A Kherson, les habitants redoutent des bombardements russes

Publié

Guerre en UkraineA Kherson, les habitants redoutent des bombardements russes

Alors que la ville vient d’être libérée par les forces ukrainiennes, ses habitants craignent que les Russes ne la frappent prochainement.

A Kherson, un homme enlève une bannière de la période d'occupation russe sur laquelle il est écrit: «Les Russes et les Ukrainiens sont un seul peuple, un tout».

A Kherson, un homme enlève une bannière de la période d'occupation russe sur laquelle il est écrit: «Les Russes et les Ukrainiens sont un seul peuple, un tout».

AFP

A Kherson fraîchement libérée dans le Sud de l’Ukraine, les habitants redoutent la colère russe. Le retrait russe de Kherson, dont Moscou espérait faire sa base dans le Sud de l’Ukraine occupé, a rebattu les cartes dans cette guerre qui dure depuis près de neuf mois. L’importance de cette ville pour le Kremlin, en raison de sa situation-clef pour relier la Crimée annexée par la Russie depuis 2014 et le port ukrainien d’Odessa à l’ouest, lui a épargné la destruction. 

Sa reprise par les forces ukrainiennes au troisième mois d’une large contre-offensive entrave les projets de Moscou pour s’assurer la maîtrise de la côte ukrainienne sur la mer Noire. Kherson se trouve aujourd’hui sous les tirs en raison d’une poussée ukrainienne vers l’est dans la région éponyme, voire peut être vers la Crimée. Le danger risque de perdurer. «La Russie a le plus à gagner d’une pause et c’est pourquoi l’Ukraine est incitée à continuer sa poussée», estime Rob Lee du Foreign Policy Research Institute américain.

«Kherson fait maintenant partie du front»

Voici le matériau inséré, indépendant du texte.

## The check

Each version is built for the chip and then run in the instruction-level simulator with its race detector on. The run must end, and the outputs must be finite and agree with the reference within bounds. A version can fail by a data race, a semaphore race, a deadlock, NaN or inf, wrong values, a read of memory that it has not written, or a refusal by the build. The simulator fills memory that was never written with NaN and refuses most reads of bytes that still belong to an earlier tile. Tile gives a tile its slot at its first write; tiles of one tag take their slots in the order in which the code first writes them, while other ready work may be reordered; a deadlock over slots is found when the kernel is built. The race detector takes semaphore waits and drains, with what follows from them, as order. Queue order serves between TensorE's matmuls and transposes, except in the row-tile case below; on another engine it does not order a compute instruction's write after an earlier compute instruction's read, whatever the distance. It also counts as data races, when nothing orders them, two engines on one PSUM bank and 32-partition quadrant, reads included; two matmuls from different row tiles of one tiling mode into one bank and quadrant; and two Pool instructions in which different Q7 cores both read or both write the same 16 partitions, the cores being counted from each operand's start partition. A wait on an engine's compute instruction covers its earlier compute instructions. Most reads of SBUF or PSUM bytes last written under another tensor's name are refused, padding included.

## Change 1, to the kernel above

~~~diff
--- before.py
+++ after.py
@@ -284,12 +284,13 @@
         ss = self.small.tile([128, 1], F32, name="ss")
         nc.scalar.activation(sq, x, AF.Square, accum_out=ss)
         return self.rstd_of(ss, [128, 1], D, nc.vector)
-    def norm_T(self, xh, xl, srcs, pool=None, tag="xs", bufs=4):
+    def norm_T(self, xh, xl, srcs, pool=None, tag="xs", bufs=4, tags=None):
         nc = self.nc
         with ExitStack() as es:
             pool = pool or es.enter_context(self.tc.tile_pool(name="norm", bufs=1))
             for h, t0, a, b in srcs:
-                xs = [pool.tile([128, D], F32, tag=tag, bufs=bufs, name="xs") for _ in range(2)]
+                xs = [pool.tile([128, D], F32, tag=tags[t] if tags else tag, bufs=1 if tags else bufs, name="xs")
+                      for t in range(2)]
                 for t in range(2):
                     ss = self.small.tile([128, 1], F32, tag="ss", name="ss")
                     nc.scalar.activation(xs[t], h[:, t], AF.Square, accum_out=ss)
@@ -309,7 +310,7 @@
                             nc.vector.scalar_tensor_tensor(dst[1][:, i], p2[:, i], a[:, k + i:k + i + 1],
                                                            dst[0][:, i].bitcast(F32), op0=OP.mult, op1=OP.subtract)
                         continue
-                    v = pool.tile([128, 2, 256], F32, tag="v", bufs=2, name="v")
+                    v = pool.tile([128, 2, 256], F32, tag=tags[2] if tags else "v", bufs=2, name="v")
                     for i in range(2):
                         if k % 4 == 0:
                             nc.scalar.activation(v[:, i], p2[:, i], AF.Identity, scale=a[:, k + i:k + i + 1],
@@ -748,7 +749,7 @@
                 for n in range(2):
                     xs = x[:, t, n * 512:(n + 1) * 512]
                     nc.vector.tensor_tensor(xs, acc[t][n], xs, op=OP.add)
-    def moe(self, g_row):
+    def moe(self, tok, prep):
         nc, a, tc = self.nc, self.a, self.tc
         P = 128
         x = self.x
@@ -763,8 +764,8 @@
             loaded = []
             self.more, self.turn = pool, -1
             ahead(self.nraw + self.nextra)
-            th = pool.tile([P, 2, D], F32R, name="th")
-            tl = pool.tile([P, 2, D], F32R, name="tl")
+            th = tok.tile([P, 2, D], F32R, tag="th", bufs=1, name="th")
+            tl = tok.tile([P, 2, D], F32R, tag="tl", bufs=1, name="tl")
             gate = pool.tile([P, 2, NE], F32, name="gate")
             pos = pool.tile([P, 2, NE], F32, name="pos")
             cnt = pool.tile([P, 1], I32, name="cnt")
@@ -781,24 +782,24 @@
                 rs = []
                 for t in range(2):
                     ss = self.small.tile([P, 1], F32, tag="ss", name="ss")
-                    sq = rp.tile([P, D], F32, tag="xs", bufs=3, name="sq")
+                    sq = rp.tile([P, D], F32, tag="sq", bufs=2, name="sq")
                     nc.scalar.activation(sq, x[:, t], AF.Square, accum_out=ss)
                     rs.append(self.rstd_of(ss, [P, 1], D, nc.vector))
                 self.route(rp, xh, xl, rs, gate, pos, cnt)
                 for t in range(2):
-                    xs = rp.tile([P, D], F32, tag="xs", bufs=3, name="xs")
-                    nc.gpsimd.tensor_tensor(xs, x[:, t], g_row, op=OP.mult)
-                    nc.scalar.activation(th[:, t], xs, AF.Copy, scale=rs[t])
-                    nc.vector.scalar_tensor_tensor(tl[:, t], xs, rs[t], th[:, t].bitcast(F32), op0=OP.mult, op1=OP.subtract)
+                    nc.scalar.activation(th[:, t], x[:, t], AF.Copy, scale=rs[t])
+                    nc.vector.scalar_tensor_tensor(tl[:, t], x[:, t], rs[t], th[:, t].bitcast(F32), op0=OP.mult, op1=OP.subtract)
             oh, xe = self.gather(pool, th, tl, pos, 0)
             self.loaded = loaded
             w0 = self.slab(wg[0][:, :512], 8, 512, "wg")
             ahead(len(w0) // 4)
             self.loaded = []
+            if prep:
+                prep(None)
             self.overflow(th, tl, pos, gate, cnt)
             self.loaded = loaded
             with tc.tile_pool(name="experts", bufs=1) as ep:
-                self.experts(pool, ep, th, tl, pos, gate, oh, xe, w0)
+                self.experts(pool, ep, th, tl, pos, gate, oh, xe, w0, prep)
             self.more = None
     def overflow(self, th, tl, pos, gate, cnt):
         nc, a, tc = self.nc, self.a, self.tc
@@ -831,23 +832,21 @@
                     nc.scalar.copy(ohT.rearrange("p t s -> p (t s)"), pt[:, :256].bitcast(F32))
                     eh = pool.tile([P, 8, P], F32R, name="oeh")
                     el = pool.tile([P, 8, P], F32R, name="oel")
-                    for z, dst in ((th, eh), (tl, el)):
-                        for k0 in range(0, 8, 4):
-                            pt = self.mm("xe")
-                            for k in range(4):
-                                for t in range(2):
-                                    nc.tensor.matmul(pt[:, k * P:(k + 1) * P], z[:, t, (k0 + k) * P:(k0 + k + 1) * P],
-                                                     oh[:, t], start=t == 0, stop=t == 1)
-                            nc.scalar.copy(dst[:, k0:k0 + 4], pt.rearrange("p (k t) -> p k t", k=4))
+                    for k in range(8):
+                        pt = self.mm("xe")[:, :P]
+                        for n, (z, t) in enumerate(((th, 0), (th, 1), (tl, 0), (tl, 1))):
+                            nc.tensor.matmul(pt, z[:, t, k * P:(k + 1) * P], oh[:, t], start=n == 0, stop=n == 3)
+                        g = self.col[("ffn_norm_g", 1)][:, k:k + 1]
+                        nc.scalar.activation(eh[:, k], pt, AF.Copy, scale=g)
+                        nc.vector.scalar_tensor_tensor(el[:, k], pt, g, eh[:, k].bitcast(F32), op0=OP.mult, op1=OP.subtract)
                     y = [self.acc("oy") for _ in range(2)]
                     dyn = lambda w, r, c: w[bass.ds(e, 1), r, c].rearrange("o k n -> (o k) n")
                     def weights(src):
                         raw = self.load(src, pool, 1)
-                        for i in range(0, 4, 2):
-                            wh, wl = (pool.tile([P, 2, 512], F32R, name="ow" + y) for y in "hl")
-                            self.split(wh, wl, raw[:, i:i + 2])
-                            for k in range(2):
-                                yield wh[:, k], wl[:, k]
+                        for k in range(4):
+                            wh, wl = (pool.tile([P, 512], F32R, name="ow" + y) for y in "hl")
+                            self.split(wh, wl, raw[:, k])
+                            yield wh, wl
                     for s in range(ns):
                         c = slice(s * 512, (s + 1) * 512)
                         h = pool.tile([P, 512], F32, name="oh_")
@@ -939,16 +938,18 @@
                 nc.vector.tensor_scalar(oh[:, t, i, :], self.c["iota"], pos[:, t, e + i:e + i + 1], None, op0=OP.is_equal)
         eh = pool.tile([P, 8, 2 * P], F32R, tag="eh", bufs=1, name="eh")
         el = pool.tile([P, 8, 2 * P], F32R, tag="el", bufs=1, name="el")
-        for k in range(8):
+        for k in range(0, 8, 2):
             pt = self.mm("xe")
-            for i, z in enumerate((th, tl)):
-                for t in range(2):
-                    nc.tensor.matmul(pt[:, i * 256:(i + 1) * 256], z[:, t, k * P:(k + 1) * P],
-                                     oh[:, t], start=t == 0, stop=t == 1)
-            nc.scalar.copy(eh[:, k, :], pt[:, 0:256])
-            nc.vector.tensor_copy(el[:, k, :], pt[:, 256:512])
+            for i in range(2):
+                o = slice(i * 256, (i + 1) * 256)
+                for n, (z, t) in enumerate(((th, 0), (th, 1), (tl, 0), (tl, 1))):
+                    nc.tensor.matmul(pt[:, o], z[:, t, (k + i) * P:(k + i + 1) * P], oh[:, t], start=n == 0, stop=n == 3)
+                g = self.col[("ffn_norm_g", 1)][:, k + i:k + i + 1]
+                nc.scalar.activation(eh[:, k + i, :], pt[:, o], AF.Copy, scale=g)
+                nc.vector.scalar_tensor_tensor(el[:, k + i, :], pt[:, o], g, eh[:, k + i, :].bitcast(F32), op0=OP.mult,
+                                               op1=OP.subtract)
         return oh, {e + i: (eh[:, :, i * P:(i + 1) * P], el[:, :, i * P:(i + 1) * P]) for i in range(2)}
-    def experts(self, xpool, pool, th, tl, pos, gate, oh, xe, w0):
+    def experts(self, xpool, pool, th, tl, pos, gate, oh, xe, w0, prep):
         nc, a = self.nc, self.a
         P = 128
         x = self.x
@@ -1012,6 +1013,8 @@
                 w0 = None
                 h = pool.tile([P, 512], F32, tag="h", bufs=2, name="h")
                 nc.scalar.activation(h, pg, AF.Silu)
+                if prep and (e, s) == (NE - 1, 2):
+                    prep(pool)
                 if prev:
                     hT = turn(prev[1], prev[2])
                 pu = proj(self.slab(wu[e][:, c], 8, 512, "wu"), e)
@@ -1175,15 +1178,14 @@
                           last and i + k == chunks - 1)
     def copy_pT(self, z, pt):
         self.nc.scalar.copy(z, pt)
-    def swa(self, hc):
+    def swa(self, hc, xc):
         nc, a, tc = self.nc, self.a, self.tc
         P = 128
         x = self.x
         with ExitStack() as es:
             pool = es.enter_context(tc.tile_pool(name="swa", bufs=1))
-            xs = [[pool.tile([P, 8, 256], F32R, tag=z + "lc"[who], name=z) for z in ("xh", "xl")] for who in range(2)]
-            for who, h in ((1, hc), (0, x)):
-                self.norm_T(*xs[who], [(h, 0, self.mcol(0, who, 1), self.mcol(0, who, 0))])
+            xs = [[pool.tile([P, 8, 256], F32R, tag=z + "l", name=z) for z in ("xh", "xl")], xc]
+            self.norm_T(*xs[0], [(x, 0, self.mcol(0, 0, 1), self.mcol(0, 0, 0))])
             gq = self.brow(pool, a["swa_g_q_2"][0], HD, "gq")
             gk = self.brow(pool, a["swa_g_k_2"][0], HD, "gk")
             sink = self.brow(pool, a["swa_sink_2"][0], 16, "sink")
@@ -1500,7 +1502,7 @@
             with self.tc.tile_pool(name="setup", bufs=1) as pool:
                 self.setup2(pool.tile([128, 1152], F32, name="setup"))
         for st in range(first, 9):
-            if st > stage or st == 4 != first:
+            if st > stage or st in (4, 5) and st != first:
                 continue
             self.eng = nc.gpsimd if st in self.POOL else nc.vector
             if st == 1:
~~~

Les échos des échanges d’artillerie résonnent dans la cathédrale vide où un prêtre orthodoxe marie un couple modestement vêtu. Andriï Krivov, 49 ans, soudeur de son métier, épouse enfin Natalia, l’infirmière avec laquelle il vit depuis de longues années et a eu trois enfants. Ils s’inclinent devant le pope, avec en bruit de fond les détonations des frappes ukrainiennes. Les forces russes ripostent depuis la rive gauche (orientale) du Dniepr tout proche où elles se sont repliées dans les jours précédant le 11 novembre.

«Nous pourrions mourir demain», s’effraie Andriï Krivov, à peu près certain que les Russes vont prochainement frapper la ville elle-même. «Kherson fait maintenant partie du front. Et quand ils vont commencer à bombarder, nous voulons paraître devant Dieu en étant mariés».

Prorusses discrets

«Il y a de très fortes chances qu’ils commencent à nous bombarder maintenant», assure Abdriï Krivov, main dans la main avec Natalia. Lydia Belova, elle, se dit prête à endurer de nouvelles souffrances: «La liberté c’est toujours le plus important»,  lance celle qui a passé huit mois et demi à regarder les soldats russes piller les magasins et pourchasser ceux qui refusaient leur autorité.

Le Sud, largement ukrainophone, doit faire face aux forces russes pour la première fois. La directrice de l’hôpital de Kherson, la docteure Irina Starodoumova, a pu observer les divisions au sein de son personnel s’accroître durant l’invasion. La moitié est partie avant l’annexion russe de la région de Kherson. Parmi ceux restés, certains semblaient prêts à accepter l’autorité russe, explique-t-elle.

«Je n’avais jamais soupçonné durant mes 42 années passées ici que je travaillais avec des gens dont les idées différaient de celles que nous partagions tous», observe-t-elle. «Les (prorusses) venaient, faisaient leur boulot et gardaient leurs idées pour chez eux».

«Une armée de voleurs»

La cathédrale Sainte-Catherine abritait les restes du prince Grigori Potemkine, ministre de Catherine II, impératrice russe du XVIIIe siècle. Kherson honore Potemkine comme son fondateur. Le protodiacre Andriï Krivov était fier de conserver ses restes dans la crypte. Ils n’y sont plus. «Les Russes sont venus avec leurs fusils et les ont emportés il y a environ deux semaines», explique le religieux. «Nous avons eu deux guerres mondiales, les nazis et les communistes sans Dieu, et personne ne les avait touchés».

Les Russes sont également partis avec la statue monumentale de Potemkine et d’autres œuvres de Kherson. «Je suppose qu’ils voulaient emporter chez eux leur héritage», ironise le protodiacre. «Cela montre simplement qu’ils ne sont rien qu’une armée de voleurs».